The real-world observational prospective study of health outcomes with dulaglutide and liraglutide in patients with type 2 diabetes (TROPHIES): Final, 24-month analysis of time to first significant treatment change, treatment persistence and clinical outcomes.
Diabetes Obes Metab · 2023
Last updated 2026-05-28In a 24-month study of 2,005 people with type 2 diabetes starting their first injectable diabetes medication, 28.2% of those on dulaglutide and 45.2% of those on liraglutide needed a major change to their treatment. Patients on dulaglutide were less likely to need such a change and stayed on their medication longer than those on liraglutide. Both drugs led to similar improvements in blood sugar control (about a 1% drop in HbA1c) and weight loss (around 3.4 kg on average).
AI summary of the abstract below.
| Journal | Diabetes Obes Metab, 2023 |
|---|---|
| Citations | 5 |
| Relative citation ratio | 0.64 |
| NIH percentile | 36 |
| Molecules | liraglutide, dulaglutide |
| Conditions studied | Type 2 Diabetes |
Abstract
AIMS: To present the final results of the TROPHIES study (The real-world observational prospective study of health outcomes with dulaglutide and liraglutide in patients with type 2 diabetes).
MATERIALS AND METHODS: The prospective, real-world TROPHIES study included patients with type 2 diabetes initiating their first injectable glucose-lowering medication (GLM), dulaglutide or liraglutide, in France, Germany and Italy. The primary endpoint was the time spent on dulaglutide or liraglutide until a significant treatment change over 24 months.

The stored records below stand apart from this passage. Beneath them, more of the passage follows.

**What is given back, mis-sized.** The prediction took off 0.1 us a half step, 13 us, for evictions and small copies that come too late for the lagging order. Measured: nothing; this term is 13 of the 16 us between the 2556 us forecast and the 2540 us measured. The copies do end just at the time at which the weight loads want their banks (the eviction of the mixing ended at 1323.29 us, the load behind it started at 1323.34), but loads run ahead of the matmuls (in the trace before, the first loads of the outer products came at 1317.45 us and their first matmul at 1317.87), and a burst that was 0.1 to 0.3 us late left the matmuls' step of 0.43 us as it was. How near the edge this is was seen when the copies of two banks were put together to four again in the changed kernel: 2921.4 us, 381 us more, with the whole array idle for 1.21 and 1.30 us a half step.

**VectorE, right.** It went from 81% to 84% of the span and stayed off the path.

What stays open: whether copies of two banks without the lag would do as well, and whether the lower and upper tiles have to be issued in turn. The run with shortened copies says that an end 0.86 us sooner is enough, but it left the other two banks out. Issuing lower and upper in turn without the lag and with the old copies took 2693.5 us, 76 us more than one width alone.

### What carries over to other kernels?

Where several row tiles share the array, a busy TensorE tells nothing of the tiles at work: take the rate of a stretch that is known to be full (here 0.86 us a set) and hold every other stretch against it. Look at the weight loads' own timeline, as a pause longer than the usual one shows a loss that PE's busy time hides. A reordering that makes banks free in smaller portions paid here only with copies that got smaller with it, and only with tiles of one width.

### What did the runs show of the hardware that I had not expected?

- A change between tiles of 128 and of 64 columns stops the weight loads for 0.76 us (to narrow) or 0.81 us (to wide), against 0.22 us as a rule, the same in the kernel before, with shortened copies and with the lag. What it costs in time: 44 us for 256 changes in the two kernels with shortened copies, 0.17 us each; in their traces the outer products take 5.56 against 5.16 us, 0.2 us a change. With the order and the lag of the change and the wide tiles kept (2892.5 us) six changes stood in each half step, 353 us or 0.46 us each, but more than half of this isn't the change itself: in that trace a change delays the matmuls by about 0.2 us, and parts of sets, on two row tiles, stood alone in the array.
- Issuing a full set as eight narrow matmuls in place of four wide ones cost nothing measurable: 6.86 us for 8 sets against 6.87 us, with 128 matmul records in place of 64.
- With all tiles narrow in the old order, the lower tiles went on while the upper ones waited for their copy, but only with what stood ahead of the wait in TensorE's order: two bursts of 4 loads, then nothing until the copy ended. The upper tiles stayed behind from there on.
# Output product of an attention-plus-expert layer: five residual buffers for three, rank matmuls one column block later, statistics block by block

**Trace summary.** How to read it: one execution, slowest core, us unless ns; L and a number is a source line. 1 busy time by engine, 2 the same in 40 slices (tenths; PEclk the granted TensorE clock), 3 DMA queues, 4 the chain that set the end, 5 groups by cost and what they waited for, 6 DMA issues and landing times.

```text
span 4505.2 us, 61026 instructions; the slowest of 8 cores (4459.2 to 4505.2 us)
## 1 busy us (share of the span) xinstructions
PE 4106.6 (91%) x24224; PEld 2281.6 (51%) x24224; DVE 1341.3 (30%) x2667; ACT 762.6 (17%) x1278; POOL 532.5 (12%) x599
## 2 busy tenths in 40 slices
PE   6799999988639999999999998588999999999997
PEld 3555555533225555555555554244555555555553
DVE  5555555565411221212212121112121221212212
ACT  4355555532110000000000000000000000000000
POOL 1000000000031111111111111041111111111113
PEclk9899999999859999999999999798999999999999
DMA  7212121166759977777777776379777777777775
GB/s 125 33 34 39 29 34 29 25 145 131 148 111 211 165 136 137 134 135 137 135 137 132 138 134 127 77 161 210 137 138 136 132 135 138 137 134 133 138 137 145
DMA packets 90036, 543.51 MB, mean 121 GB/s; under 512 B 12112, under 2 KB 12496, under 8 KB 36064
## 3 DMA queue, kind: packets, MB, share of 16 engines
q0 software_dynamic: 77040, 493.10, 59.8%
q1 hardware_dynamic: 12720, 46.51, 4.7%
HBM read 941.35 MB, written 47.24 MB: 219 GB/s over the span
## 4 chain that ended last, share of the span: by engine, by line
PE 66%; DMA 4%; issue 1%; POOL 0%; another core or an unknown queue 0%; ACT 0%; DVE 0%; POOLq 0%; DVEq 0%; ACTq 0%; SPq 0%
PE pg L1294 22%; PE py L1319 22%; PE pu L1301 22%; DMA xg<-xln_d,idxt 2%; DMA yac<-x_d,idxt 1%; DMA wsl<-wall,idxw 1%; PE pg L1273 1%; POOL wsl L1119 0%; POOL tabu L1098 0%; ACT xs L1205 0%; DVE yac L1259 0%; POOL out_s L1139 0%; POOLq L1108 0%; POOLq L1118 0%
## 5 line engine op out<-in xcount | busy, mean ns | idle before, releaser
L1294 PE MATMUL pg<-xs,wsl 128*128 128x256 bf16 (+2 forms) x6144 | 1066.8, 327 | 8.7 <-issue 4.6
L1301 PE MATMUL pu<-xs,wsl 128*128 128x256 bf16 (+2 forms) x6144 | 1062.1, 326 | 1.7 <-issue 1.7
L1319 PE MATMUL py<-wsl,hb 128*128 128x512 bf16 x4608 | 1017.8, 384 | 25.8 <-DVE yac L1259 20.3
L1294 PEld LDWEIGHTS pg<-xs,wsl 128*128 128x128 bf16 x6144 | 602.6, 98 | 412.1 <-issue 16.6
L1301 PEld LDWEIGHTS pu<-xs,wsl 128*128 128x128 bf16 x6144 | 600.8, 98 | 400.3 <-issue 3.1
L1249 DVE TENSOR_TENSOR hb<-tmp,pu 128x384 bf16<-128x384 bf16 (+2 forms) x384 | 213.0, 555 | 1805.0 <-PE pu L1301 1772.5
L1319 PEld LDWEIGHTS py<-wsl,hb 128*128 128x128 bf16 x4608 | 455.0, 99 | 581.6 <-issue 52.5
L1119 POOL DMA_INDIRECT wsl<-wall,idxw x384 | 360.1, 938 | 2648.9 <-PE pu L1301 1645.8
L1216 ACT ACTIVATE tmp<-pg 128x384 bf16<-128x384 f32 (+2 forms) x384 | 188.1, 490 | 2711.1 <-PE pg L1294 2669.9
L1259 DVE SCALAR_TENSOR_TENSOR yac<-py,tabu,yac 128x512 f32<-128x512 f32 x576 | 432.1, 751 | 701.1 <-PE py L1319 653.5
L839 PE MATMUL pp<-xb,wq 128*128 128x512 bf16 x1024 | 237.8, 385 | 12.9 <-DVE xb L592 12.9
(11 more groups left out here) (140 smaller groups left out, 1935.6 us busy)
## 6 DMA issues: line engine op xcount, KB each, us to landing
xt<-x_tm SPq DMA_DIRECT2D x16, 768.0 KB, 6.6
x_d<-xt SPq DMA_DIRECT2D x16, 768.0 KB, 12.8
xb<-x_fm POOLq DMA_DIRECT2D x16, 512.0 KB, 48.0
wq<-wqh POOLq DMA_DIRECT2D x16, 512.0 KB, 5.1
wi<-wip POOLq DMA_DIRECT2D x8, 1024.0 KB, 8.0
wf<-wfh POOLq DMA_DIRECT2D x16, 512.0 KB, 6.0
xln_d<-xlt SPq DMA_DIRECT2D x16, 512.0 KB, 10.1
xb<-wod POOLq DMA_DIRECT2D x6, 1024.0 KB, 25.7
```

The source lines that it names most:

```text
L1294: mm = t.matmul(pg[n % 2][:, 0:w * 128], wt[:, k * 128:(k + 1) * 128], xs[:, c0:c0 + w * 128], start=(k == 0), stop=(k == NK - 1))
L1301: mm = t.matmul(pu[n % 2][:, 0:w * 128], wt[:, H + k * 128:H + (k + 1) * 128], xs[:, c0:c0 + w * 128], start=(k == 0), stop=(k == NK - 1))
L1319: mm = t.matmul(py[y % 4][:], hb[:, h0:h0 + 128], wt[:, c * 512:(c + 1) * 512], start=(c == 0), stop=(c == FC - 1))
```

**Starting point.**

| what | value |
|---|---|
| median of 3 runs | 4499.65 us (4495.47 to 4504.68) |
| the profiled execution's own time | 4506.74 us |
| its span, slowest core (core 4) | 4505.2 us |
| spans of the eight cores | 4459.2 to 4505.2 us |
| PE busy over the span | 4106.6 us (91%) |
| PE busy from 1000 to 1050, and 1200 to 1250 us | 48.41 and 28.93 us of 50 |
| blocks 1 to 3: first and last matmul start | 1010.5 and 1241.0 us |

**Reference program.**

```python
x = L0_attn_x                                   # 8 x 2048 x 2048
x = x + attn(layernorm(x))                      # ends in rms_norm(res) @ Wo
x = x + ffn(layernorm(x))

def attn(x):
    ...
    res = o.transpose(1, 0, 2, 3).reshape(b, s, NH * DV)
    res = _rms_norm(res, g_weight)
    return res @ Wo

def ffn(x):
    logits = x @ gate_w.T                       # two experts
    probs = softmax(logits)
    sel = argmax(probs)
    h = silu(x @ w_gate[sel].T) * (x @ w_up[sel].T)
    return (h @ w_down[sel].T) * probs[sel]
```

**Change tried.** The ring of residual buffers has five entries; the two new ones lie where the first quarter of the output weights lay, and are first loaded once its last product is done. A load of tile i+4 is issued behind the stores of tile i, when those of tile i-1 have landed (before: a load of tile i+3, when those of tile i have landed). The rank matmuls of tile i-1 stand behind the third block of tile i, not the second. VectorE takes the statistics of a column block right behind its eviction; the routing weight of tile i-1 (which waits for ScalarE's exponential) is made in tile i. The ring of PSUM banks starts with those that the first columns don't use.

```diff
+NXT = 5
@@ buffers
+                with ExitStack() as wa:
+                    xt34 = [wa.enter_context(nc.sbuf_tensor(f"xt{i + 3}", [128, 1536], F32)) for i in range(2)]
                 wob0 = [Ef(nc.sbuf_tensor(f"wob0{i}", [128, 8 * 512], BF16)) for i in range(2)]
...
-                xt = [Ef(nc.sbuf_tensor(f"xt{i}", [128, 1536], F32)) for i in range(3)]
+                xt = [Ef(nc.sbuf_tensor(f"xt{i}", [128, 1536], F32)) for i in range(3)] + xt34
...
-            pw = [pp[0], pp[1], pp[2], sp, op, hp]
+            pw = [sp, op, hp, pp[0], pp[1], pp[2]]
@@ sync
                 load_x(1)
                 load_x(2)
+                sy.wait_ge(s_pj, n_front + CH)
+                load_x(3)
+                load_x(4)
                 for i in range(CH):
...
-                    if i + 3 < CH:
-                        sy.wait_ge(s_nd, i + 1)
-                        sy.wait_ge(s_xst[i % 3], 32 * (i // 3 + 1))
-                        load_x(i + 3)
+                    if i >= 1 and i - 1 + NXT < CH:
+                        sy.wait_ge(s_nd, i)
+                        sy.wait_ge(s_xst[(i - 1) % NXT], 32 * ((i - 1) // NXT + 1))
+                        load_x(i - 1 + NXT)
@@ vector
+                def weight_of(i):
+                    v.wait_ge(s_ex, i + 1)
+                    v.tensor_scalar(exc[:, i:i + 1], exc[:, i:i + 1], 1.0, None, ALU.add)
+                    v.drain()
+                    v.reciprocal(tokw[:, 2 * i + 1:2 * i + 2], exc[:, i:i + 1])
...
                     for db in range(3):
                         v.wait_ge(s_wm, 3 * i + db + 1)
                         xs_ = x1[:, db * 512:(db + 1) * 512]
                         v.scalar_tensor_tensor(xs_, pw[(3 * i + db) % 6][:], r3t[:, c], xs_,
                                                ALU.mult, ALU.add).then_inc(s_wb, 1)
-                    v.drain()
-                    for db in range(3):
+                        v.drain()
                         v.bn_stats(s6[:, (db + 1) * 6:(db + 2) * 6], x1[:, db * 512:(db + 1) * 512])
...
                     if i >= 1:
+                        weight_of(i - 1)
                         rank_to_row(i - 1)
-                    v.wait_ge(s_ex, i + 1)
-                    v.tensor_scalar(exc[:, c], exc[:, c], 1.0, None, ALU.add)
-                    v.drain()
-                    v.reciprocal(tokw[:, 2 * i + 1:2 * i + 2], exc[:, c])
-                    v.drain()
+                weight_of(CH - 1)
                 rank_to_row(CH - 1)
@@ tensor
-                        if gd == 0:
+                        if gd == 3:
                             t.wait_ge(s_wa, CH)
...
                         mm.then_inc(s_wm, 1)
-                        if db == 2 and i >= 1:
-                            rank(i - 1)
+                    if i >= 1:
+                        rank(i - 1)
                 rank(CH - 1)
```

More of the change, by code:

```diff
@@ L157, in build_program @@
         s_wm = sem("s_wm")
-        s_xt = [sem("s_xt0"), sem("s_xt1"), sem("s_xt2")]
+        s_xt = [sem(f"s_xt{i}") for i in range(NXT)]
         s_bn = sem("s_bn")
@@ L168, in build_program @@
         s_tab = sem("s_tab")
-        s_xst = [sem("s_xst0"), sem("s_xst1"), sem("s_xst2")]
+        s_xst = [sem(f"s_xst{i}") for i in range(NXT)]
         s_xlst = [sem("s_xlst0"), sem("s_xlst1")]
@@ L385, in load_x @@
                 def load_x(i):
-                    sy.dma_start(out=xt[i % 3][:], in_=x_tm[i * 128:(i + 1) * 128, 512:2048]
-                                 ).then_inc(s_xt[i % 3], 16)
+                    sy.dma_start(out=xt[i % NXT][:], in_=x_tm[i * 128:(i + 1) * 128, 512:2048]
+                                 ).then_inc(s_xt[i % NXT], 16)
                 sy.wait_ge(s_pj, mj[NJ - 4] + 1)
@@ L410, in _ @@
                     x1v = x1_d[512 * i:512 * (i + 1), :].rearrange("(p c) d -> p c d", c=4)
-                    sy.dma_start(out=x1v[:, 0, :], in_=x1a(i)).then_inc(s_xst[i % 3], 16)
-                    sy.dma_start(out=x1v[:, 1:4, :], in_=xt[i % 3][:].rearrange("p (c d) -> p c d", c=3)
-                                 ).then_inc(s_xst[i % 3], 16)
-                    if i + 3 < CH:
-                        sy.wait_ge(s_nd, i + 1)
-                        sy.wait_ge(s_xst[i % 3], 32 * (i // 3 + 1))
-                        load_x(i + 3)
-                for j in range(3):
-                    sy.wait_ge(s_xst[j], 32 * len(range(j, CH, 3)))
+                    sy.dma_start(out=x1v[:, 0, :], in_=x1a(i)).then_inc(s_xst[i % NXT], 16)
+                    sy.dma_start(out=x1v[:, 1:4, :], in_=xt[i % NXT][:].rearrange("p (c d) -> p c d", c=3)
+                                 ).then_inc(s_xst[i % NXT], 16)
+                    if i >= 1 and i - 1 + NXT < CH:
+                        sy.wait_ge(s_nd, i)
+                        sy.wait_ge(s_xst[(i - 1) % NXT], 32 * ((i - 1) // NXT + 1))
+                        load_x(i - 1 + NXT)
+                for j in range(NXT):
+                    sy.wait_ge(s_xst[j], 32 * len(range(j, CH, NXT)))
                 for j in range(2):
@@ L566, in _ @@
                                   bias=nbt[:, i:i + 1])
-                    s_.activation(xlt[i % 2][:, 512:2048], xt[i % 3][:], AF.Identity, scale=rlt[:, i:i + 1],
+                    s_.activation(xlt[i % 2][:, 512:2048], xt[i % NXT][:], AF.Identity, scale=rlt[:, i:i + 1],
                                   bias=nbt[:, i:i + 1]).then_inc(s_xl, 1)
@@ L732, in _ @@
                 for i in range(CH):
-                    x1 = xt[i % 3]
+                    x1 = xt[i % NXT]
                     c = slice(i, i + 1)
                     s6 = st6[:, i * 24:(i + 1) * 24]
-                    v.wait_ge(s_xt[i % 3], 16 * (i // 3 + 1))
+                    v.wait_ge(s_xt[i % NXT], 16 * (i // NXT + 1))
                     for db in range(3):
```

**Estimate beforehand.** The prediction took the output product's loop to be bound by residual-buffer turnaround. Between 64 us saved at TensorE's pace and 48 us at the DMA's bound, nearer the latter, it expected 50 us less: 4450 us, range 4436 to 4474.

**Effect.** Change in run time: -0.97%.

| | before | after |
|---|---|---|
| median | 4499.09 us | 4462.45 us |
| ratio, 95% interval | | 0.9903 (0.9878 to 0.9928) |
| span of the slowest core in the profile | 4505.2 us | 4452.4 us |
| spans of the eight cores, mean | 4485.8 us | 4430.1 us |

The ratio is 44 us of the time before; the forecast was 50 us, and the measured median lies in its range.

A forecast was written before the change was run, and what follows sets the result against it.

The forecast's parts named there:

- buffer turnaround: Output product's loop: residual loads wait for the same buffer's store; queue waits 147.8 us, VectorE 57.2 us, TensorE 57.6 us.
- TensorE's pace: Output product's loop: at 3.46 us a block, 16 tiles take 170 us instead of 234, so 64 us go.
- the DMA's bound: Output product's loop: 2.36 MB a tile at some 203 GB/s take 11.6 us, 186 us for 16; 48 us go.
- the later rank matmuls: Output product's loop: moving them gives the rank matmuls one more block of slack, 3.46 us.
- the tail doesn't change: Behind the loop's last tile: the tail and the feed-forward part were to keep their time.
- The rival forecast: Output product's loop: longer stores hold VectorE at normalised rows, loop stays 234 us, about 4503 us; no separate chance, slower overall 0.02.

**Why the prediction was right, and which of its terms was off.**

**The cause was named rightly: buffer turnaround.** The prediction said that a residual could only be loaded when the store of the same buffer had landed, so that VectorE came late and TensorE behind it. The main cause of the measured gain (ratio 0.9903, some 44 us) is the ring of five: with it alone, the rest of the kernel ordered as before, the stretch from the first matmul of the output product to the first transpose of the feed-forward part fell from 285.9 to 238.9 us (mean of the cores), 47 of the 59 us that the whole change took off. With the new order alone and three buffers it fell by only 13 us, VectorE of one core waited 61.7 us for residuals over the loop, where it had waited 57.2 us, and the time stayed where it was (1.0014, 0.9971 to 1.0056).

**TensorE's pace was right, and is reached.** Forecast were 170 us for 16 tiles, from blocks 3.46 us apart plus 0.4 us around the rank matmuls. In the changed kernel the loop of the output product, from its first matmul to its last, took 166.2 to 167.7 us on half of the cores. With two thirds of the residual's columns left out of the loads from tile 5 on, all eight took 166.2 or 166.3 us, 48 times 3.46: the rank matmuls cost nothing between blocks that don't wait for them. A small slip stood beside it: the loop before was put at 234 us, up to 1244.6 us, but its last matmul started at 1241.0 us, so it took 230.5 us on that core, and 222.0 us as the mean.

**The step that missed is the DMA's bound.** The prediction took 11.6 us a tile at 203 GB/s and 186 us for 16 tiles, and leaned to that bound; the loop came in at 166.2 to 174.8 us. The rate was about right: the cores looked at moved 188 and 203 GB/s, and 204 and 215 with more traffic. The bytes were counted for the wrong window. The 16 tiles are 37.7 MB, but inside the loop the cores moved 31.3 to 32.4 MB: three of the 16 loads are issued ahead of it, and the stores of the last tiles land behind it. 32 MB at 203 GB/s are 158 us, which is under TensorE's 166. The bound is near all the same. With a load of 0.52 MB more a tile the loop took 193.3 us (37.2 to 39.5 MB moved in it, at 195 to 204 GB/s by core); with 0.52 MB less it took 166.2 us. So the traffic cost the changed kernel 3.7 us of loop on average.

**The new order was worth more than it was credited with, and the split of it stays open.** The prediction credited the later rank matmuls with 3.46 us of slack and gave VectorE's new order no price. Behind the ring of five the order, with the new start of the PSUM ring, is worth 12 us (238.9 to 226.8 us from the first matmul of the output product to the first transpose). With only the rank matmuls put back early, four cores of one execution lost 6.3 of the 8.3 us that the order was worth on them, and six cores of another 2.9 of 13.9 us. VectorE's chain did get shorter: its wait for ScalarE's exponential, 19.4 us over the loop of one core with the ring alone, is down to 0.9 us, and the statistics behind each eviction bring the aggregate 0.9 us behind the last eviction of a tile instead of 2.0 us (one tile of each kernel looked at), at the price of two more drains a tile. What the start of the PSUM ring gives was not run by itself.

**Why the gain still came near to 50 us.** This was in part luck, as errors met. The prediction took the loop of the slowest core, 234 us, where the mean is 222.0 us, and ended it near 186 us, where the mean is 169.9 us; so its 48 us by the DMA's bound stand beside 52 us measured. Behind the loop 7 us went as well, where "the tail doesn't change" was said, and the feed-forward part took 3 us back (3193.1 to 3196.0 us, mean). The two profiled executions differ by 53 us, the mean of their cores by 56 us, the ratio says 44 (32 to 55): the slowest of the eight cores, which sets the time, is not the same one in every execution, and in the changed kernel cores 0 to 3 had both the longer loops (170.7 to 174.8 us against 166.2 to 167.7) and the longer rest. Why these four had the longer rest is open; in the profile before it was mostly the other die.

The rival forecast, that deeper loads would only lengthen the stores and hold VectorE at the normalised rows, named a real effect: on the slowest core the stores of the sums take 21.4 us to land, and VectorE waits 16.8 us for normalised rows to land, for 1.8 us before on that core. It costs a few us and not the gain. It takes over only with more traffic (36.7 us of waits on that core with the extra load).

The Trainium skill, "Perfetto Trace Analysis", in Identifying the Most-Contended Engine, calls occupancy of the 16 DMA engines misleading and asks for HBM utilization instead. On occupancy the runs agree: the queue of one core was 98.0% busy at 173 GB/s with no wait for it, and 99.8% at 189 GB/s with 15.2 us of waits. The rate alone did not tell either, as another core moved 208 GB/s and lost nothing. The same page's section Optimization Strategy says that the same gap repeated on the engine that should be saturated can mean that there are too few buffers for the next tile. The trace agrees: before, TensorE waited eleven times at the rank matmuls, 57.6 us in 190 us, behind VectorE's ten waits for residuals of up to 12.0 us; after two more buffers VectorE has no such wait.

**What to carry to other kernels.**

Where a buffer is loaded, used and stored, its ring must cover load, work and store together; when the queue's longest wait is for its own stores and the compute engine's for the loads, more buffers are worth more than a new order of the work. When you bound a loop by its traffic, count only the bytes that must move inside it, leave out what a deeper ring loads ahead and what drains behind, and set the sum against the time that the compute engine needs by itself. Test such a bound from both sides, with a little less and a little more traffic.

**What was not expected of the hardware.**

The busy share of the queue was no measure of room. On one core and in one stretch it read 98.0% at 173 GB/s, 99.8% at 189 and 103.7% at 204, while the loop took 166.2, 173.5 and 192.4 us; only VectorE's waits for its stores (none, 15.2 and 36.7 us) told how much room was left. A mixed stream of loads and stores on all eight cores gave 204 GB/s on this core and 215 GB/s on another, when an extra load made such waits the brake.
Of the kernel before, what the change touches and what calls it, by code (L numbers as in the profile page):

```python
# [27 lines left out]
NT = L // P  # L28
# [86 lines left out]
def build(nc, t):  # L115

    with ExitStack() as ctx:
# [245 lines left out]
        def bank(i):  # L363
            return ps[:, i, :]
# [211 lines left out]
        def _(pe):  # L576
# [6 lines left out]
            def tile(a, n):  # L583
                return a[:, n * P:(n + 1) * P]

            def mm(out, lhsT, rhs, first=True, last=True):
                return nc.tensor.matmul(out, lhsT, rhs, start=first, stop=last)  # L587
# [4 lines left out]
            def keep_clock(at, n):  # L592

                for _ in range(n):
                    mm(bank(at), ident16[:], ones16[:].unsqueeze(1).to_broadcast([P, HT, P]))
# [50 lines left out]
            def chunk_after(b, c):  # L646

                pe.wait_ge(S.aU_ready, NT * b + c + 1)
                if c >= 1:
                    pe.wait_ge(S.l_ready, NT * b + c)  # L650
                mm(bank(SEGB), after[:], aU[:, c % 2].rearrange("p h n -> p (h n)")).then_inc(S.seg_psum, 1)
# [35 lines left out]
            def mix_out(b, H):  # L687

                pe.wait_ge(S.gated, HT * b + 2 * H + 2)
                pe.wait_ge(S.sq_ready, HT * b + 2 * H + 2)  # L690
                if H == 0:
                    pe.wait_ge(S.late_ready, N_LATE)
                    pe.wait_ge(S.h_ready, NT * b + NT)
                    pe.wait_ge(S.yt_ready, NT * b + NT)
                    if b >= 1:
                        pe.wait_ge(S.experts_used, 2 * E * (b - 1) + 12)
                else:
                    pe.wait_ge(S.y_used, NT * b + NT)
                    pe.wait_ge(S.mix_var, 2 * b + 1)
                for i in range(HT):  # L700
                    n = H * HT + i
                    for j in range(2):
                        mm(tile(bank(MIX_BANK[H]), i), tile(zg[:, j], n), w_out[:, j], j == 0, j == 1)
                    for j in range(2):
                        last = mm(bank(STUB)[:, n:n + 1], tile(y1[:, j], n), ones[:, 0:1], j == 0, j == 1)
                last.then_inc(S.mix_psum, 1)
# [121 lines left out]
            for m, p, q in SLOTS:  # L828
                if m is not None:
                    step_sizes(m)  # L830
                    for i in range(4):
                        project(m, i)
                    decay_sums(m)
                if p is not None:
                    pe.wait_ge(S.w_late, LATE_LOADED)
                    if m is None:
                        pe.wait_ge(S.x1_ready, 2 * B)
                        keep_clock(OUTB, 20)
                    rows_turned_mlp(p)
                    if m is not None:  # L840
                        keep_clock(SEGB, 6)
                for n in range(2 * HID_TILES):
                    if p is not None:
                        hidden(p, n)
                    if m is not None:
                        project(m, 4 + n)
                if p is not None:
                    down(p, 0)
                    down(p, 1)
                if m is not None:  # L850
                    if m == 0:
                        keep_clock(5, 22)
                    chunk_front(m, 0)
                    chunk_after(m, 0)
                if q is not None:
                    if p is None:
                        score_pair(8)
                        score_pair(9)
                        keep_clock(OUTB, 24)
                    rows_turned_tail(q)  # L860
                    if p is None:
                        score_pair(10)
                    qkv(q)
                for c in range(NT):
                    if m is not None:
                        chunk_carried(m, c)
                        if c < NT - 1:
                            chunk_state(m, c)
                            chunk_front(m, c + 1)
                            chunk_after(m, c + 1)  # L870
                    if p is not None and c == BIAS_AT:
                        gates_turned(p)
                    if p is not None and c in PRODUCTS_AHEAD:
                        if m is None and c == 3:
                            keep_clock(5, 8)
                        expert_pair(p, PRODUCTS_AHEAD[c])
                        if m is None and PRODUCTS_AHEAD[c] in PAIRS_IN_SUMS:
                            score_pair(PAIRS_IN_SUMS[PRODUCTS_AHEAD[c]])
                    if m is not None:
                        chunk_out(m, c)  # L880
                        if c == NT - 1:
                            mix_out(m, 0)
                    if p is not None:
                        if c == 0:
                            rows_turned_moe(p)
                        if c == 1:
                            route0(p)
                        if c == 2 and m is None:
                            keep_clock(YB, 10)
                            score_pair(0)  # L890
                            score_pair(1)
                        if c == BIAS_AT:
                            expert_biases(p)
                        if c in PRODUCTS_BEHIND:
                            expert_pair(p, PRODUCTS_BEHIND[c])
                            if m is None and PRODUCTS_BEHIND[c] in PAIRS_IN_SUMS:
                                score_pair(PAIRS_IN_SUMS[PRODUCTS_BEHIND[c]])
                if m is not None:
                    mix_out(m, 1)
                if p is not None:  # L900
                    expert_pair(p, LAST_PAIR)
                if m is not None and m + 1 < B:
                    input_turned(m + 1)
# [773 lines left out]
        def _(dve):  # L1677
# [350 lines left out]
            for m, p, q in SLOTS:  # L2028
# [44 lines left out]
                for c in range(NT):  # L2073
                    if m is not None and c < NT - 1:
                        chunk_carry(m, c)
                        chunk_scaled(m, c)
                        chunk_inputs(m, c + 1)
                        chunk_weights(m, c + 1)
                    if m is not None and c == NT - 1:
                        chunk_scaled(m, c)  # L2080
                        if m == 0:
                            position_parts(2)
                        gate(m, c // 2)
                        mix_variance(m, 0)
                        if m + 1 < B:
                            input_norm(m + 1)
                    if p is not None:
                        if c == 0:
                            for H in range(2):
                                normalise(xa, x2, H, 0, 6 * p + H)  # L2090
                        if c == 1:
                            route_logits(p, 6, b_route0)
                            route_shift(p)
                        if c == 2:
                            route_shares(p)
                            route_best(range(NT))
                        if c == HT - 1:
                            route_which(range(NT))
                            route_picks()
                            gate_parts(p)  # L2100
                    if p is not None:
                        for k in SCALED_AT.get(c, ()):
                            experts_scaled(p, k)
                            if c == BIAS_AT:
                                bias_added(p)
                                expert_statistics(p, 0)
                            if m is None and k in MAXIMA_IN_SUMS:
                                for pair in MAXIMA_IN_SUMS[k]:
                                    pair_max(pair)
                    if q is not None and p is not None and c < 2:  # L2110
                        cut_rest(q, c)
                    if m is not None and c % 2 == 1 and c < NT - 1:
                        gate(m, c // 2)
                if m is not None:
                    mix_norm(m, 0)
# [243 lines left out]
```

Other endpoints measured persistence with treatment, clinical outcomes (glycated haemoglobin [HbA1c] and weight) and treatment patterns. Kaplan-Meier estimates of time to first significant treatment change and persistence with treatment were generated. Propensity-score-based inverse probability of treatment weighting (IPTW) was used to adjust for baseline imbalances in the comparison between cohorts.
RESULTS: The 286 of 1014 patients (28.2%) in the dulaglutide cohort and 448 of 991 patients (45.2%) in the liraglutide cohort had a significant treatment change over 24 months. By IPTW analysis, dulaglutide-initiating patients were less likely to have a significant treatment change (hazard ratio [HR] 0.54, 95% confidence interval [CI] 0.46-0.63) and more likely to be persistent with treatment (HR 0.69, 95% CI 0.56-0.86) over 24 months than liraglutide-initiating patients. Dulaglutide and liraglutide yielded similar HbA1c (-11.80 mmol/mol [1.08%] and -11.91 mmol/mol [1.09%]) and weight (-3.5 kg and -3.3 kg) reductions from baseline to 24 months. Few changes in patterns of treatment with other GLMs were observed in the two cohorts.
CONCLUSIONS: Dulaglutide-initiating patients had a longer time spent without any significant treatment change and higher persistence than those initiating liraglutide. Treatment with either glucagon-like peptide-1 receptor agonist yielded similar and clinically meaningful reductions in HbA1c and body weight.